C’est une petite illégalité que Jean-Marie Duray, citoyen lambda, a repérée : la composition du conseil d’administration de l’association des provinces wallonnes (APW) n’est pas conforme au prescrit de la loi sur les ASBL.

Les statuts dans le flou juridique

Pour assurer le contrôle démocratique du respect des buts poursuivis par la personne morale que constitue une association, l’article 13 de la loi sur les ASBL prévoit que le nombre des membres de son conseil d’administration soit inférieur à celui des membres de son assemblée générale. Logique.

Or l’APW comporte statutairement 5 membres seulement : les 5 provinces wallonnes. Et d’autre part, son conseil d’administration comprend statutairement les 5 mêmes personnes de droit public : les 5 provinces wallonnes.

On a donc un nombre d’administrateurs rigoureusement identique à celui des membres de l’association...

► A lire aussi : Fini la création d’ASBL à tout-va dans le secteur public

En 2015, l’APW a été informée de cette illégalité. Elle l’a même confirmée. Mais elle n’a rien modifié. Pourquoi ? « C’est du juridisme », se défend le député fédéral Benoît Piedboeuf, anciennement membre du CA de l’association. Il est vrai que cette illégalité ne tient qu’à la forme des statuts.
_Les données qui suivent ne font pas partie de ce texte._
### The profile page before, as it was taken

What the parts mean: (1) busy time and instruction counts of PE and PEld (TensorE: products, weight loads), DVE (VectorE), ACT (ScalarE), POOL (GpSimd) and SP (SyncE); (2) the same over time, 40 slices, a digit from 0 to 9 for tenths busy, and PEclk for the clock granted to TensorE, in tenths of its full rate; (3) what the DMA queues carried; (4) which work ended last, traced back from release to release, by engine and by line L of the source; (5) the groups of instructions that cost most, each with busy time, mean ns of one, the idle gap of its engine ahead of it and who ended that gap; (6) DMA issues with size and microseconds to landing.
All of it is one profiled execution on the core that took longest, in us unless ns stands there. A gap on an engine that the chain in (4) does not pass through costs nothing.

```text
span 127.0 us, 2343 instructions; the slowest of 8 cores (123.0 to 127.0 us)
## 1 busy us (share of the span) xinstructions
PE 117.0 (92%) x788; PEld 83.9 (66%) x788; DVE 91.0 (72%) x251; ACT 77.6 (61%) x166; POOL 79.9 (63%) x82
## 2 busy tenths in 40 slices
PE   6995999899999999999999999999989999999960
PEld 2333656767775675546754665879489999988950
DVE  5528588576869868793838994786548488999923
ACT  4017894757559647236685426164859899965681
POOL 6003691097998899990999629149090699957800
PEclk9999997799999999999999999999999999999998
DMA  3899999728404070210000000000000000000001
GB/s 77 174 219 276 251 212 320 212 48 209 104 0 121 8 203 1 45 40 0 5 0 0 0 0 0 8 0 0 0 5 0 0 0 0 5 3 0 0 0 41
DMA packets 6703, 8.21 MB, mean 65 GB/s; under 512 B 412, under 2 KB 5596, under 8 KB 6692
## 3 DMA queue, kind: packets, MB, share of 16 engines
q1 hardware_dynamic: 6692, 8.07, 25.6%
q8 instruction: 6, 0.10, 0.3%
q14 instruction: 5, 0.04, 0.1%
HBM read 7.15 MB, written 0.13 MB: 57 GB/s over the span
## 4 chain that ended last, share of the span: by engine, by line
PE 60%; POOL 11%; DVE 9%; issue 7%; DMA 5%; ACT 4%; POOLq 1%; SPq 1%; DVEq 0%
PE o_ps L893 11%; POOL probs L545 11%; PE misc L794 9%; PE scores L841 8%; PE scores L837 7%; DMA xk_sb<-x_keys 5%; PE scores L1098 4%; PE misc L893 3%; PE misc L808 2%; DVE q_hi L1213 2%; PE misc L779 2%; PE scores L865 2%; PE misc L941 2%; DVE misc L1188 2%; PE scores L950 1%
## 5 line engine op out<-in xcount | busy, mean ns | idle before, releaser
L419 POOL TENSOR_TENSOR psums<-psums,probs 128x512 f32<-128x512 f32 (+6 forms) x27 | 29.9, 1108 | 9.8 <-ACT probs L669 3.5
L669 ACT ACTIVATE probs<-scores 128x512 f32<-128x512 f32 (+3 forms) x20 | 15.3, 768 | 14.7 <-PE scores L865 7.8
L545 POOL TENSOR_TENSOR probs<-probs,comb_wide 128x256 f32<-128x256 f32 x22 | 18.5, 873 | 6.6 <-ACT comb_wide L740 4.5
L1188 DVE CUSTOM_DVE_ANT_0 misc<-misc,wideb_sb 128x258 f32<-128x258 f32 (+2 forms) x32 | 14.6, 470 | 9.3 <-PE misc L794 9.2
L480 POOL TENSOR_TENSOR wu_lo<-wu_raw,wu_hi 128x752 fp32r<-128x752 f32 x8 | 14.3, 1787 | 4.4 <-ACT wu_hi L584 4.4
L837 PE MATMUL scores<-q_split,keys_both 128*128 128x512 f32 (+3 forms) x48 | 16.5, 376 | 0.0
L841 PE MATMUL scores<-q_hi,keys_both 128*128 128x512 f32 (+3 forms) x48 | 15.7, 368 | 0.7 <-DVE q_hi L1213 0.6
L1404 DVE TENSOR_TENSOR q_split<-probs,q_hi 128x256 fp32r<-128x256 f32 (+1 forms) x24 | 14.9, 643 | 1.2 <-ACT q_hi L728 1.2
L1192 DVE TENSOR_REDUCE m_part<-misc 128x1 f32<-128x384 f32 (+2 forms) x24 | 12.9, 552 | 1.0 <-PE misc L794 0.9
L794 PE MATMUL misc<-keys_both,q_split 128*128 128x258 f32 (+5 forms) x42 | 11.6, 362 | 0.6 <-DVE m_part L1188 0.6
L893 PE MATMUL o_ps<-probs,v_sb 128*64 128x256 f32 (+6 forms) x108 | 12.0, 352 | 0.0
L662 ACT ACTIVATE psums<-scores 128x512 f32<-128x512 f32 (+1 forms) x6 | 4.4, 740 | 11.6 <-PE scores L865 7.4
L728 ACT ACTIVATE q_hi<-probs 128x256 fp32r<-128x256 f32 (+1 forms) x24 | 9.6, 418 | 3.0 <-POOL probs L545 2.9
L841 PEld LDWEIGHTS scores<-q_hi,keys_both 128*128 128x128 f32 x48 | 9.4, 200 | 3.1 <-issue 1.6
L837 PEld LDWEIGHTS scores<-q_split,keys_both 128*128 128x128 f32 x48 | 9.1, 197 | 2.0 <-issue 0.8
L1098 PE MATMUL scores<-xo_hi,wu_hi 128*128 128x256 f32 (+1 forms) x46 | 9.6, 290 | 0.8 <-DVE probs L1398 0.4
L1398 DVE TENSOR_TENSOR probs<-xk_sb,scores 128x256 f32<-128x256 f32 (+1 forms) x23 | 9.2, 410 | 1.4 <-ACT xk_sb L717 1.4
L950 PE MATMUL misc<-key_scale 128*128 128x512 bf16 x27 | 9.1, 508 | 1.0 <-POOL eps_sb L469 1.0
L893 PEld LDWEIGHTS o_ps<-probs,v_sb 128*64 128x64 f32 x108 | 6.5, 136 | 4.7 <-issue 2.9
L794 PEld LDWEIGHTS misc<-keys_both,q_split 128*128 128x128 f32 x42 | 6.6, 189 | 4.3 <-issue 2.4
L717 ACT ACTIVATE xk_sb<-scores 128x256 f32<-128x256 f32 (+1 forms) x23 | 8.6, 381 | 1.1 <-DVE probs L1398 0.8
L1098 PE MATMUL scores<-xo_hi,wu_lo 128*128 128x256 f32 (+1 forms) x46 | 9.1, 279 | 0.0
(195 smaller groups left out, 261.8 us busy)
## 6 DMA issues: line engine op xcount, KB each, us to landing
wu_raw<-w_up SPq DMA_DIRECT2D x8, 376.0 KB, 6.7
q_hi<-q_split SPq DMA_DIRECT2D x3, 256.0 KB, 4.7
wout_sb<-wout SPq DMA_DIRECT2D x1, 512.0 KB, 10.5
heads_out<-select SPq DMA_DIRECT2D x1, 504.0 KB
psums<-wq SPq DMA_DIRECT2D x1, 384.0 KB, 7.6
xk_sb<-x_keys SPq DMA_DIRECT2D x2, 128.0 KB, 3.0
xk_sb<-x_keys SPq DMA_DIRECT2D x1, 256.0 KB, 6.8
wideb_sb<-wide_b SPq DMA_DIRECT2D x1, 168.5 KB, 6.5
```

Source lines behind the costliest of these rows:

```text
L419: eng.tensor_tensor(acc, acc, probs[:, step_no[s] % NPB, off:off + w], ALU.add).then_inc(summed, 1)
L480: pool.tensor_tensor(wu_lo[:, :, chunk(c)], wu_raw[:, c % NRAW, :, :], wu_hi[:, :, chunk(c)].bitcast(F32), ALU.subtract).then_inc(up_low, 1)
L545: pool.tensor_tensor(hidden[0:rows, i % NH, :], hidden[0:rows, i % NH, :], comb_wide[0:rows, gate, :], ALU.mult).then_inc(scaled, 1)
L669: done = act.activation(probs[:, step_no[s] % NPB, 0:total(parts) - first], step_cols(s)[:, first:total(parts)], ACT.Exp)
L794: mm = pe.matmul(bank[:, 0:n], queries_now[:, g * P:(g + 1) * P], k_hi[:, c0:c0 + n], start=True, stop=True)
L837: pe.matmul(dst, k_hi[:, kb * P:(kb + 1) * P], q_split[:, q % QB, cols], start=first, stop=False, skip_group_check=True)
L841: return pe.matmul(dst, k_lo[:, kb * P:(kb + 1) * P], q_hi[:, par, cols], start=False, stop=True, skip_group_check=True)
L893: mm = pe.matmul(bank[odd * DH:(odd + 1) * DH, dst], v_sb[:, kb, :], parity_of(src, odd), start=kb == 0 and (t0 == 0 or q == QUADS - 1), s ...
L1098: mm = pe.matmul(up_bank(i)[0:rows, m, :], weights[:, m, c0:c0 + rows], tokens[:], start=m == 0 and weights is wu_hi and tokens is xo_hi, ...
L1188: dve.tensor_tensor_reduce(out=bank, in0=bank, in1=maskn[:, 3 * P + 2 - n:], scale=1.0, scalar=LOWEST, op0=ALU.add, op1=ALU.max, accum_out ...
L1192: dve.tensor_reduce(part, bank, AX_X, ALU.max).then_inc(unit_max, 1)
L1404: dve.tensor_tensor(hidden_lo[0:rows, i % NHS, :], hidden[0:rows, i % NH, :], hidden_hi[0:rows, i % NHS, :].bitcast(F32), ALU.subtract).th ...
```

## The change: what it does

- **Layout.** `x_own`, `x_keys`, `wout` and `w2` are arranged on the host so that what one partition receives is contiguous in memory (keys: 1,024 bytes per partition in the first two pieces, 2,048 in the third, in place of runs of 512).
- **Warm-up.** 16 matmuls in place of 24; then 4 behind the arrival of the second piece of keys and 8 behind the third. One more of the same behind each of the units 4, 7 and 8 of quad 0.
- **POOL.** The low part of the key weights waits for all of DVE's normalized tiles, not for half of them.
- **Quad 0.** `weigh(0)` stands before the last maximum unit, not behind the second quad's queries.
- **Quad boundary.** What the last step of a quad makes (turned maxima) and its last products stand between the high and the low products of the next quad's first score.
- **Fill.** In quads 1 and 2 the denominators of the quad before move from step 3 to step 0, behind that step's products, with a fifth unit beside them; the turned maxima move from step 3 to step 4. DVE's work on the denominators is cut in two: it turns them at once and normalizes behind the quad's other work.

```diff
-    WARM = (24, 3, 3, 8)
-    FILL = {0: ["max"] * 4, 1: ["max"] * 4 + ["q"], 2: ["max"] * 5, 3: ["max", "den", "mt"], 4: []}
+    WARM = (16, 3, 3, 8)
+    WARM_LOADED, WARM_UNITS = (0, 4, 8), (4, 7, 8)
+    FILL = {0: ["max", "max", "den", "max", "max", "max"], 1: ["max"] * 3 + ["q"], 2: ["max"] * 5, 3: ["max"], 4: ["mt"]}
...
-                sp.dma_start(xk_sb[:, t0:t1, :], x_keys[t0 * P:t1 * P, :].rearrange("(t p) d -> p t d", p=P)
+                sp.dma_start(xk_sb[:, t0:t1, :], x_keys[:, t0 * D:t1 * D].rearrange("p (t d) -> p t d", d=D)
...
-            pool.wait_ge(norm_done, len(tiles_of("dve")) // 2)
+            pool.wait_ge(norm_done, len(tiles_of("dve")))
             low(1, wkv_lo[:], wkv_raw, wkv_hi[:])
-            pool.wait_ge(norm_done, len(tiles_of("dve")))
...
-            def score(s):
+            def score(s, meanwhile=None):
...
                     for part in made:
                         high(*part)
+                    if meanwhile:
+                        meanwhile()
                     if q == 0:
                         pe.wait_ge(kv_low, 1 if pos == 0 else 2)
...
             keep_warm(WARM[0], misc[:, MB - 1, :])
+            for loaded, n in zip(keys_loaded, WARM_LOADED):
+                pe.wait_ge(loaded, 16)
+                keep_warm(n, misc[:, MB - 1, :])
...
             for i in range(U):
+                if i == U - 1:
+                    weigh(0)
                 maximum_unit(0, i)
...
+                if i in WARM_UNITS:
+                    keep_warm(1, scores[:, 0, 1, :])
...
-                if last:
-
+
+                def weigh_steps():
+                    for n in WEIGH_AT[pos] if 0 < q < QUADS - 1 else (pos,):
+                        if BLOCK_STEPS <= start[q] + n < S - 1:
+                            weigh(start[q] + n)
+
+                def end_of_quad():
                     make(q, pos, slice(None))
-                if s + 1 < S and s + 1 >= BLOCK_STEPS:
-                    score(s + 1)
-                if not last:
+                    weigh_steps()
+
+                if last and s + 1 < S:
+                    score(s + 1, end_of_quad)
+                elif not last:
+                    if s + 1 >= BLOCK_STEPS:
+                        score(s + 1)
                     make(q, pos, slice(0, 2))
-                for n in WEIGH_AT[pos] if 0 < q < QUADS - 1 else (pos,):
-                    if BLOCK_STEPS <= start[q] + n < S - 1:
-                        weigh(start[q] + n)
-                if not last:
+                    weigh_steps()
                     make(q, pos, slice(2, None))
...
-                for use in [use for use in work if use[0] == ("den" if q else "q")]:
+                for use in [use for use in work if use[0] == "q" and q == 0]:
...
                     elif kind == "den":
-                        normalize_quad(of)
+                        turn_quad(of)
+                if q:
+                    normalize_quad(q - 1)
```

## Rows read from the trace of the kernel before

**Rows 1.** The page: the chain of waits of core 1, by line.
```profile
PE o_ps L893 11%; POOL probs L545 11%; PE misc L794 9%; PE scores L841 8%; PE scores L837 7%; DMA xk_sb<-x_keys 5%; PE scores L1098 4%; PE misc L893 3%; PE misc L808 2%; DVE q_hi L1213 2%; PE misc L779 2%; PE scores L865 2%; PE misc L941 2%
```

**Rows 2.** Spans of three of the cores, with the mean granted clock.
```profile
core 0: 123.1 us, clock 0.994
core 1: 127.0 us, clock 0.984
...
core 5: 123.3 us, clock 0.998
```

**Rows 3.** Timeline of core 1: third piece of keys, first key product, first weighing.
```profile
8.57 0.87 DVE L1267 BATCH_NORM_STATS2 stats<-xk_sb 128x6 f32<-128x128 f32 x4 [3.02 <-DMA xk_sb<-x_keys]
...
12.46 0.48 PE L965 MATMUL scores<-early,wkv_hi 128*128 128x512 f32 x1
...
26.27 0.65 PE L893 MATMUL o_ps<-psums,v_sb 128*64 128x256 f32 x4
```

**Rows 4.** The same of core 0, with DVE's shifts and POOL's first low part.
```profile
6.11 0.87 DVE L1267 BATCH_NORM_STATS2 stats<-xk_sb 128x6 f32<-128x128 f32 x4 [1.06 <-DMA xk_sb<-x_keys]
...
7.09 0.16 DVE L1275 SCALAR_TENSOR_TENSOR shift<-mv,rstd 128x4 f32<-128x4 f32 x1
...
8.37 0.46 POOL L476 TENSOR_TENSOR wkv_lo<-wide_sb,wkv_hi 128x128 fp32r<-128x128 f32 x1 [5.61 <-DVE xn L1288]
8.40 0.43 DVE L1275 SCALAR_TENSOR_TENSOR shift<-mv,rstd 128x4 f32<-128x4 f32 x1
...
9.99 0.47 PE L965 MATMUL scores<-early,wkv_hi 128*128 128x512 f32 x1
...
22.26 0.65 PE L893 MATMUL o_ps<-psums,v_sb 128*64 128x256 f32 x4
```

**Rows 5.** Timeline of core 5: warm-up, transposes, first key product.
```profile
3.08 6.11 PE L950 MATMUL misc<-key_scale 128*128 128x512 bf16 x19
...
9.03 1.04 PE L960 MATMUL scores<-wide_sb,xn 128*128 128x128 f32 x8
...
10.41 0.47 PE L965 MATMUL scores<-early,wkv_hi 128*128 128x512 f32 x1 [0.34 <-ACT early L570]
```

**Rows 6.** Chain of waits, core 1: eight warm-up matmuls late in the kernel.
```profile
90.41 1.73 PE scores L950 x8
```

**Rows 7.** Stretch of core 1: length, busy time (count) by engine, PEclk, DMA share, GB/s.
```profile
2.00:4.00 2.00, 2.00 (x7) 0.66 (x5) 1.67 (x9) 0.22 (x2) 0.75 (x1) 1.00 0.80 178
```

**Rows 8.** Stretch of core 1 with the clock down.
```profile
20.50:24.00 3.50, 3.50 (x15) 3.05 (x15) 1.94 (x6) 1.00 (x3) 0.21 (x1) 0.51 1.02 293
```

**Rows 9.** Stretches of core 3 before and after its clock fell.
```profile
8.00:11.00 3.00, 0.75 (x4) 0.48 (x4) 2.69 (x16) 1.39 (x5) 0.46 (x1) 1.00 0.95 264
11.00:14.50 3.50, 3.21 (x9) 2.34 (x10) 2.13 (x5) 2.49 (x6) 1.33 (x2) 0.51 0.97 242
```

Sur le fond, un certain débat démocratique demeure possible : les 5 provinces membres de l’APW sont représentées par 58 personnes physiques aux réunions en « assemblées générales ». Tandis que ces 5 mêmes provinces dépêchent pareillement 26 délégués aux réunions du « conseil d’administration ».

Ainsi, dans les faits, les 26 délégués des cinq provinces agissant comme « administrateurs » sont contrôlés par les 58 représentants des cinq mêmes provinces qui se réunissent en « assemblée générale ». Le contrôle démocratique serait donc numériquement assuré : les 26 délégués au conseil d’administration sont moins nombreux que les 58 représentants qui se réunissent en assemblée générale. Soit. Il n’empêche que ces contorsions juridico-politiques font surgir nombre de questions...

Des administrateurs surnuméraires

La première relève du nombre de représentants par province à l’assemblée générale : 58.

Pourquoi autant ? Et pourquoi 26 délégués au CA ?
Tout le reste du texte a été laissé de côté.